Task item
Somewhere below, one line contains "- Opening: Layer" and a later line contains "The forecast was". Output those two lines and everything between them exactly, and nothing else.

>>>

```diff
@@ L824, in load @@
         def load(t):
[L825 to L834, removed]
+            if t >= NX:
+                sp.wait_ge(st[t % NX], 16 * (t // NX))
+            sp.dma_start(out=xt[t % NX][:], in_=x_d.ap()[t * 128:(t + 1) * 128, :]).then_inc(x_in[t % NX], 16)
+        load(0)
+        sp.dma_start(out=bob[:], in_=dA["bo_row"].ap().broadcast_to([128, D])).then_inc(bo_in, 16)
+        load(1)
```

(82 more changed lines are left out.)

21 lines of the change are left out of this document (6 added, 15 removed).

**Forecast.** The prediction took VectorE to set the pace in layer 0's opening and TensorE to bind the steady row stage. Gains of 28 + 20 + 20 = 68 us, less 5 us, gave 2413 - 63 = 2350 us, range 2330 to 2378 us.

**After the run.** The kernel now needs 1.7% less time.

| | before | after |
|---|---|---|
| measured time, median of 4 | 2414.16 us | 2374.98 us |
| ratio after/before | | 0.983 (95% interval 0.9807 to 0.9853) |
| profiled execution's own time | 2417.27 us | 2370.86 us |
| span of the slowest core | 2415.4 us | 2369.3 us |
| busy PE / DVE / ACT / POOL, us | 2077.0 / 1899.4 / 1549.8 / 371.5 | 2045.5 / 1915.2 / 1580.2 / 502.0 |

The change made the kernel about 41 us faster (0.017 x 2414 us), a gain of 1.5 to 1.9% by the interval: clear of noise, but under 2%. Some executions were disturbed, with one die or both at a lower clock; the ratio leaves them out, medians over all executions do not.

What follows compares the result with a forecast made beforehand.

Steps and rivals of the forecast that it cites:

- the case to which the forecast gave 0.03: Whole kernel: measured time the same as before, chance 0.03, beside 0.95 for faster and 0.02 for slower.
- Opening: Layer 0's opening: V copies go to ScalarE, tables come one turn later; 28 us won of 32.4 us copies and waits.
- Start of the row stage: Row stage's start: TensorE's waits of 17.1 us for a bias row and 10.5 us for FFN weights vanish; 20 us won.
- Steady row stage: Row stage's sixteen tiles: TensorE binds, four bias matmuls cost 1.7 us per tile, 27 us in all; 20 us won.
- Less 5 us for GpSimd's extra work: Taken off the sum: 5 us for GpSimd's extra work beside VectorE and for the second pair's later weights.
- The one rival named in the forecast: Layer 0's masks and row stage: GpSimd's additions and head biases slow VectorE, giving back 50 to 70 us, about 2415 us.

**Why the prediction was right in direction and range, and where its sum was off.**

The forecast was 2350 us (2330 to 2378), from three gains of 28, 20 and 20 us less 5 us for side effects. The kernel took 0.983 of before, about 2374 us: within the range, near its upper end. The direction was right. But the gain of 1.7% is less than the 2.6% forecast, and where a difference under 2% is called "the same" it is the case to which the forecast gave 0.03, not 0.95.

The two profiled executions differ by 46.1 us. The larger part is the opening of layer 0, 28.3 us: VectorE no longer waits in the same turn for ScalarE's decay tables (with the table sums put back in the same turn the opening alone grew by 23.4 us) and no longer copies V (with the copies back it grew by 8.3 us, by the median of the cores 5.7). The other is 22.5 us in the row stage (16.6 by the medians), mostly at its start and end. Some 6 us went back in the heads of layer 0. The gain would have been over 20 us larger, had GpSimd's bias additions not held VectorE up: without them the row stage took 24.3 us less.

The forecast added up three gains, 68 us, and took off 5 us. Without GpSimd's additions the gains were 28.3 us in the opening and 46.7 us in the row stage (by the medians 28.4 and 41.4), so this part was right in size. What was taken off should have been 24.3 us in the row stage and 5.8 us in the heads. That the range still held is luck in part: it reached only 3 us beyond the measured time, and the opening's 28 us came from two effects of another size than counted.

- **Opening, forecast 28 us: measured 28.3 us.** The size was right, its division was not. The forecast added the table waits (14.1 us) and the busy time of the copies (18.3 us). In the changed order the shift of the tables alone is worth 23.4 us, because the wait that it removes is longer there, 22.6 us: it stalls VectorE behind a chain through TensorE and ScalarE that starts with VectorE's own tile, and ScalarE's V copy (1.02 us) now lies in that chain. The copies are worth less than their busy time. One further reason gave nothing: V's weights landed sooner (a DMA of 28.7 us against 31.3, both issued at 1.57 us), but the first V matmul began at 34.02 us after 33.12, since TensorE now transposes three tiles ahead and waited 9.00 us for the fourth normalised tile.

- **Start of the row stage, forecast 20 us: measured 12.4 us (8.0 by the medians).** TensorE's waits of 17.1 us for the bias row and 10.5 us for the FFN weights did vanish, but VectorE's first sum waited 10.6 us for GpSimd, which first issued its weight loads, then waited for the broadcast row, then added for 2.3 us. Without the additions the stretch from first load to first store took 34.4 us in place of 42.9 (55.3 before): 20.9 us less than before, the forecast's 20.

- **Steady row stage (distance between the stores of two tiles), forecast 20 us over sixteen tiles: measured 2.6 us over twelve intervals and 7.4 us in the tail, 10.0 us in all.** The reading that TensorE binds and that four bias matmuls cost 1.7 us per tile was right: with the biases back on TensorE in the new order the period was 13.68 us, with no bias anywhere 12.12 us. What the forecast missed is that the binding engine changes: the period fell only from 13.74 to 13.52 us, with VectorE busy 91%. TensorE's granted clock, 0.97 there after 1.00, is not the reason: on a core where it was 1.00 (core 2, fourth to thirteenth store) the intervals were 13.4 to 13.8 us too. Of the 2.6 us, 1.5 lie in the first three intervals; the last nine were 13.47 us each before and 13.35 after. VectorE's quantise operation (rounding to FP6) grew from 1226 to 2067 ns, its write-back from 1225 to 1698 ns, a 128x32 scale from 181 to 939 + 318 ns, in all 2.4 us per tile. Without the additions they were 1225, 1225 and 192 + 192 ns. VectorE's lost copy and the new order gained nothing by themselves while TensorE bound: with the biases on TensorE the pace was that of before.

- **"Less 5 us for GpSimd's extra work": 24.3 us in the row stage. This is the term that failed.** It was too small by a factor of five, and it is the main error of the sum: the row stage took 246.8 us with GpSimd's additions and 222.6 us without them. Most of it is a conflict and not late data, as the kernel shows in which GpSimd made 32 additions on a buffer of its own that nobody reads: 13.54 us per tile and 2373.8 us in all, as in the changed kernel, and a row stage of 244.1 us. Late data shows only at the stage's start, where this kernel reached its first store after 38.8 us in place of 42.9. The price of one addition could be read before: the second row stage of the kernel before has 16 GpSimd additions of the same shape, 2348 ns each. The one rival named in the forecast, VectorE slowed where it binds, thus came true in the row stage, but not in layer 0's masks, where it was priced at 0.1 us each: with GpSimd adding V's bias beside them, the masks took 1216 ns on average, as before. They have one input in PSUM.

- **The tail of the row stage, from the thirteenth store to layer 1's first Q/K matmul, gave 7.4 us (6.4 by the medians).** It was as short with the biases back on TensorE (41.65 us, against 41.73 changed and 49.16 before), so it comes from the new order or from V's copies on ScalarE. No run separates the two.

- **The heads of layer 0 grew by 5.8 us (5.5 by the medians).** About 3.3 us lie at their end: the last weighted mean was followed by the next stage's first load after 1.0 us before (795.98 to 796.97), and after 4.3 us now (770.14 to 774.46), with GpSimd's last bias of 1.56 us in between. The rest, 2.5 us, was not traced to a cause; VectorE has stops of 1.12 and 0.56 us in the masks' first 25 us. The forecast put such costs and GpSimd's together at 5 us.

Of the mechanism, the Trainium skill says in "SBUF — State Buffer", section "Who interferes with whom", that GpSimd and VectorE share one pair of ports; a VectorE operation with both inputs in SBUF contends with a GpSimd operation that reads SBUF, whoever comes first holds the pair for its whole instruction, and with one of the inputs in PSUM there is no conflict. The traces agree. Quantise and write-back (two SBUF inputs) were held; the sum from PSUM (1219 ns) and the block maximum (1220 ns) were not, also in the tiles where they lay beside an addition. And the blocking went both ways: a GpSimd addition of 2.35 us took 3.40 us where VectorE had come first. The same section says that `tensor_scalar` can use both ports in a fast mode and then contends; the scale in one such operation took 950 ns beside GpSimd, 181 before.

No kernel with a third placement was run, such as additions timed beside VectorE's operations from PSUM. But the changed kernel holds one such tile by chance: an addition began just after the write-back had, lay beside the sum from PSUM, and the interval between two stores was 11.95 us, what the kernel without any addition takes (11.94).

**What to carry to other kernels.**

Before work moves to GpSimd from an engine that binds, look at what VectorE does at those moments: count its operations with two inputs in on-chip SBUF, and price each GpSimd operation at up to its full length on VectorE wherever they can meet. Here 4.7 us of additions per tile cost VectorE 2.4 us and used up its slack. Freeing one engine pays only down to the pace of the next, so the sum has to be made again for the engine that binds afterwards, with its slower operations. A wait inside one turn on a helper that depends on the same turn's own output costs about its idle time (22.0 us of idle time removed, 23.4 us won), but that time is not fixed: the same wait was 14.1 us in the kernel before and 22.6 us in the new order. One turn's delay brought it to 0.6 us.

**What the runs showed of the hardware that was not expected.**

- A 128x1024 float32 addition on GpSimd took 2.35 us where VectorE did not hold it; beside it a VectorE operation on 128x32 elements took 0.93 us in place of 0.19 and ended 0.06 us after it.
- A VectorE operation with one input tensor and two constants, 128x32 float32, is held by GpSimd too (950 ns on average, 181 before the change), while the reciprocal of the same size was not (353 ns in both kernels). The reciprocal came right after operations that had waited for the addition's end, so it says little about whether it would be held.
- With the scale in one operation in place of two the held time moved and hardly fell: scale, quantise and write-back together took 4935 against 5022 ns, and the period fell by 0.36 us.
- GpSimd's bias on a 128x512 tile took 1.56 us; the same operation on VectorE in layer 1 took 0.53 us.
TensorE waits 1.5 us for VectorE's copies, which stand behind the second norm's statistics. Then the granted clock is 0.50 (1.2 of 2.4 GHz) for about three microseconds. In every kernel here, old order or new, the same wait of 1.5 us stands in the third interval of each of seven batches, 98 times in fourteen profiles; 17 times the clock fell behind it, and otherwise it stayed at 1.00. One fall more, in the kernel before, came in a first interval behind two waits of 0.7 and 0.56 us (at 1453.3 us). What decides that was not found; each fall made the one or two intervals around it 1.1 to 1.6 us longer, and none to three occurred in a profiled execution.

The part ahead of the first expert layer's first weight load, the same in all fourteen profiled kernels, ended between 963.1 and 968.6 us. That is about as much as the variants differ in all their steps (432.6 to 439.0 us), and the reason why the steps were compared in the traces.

<<<

Reply
- Opening: Layer 0's opening: V copies go to ScalarE, tables come one turn later; 28 us won of 32.4 us copies and waits.
- Start of the row stage: Row stage's start: TensorE's waits of 17.1 us for a bias row and 10.5 us for FFN weights vanish; 20 us won.
- Steady row stage: Row stage's sixteen tiles: TensorE binds, four bias matmuls cost 1.7 us per tile, 27 us in all; 20 us won.
- Less 5 us for GpSimd's extra work: Taken off the sum: 5 us for GpSimd's extra work beside VectorE and for the second pair's later weights.
- The one rival named in the forecast: Layer 0's masks and row stage: GpSimd's additions and head biases slow VectorE, giving back 50 to 70 us, about 2415 us.

**Why the prediction was right in direction and range, and where its sum was off.**

The forecast was 2350 us (2330 to 2378), from three gains of 28, 20 and 20 us less 5 us for side effects. The kernel took 0.983 of before, about 2374 us: within the range, near its upper end. The direction was right. But the gain of 1.7% is less than the 2.6% forecast, and where a difference under 2% is called "the same" it is the case to which the forecast gave 0.03, not 0.95.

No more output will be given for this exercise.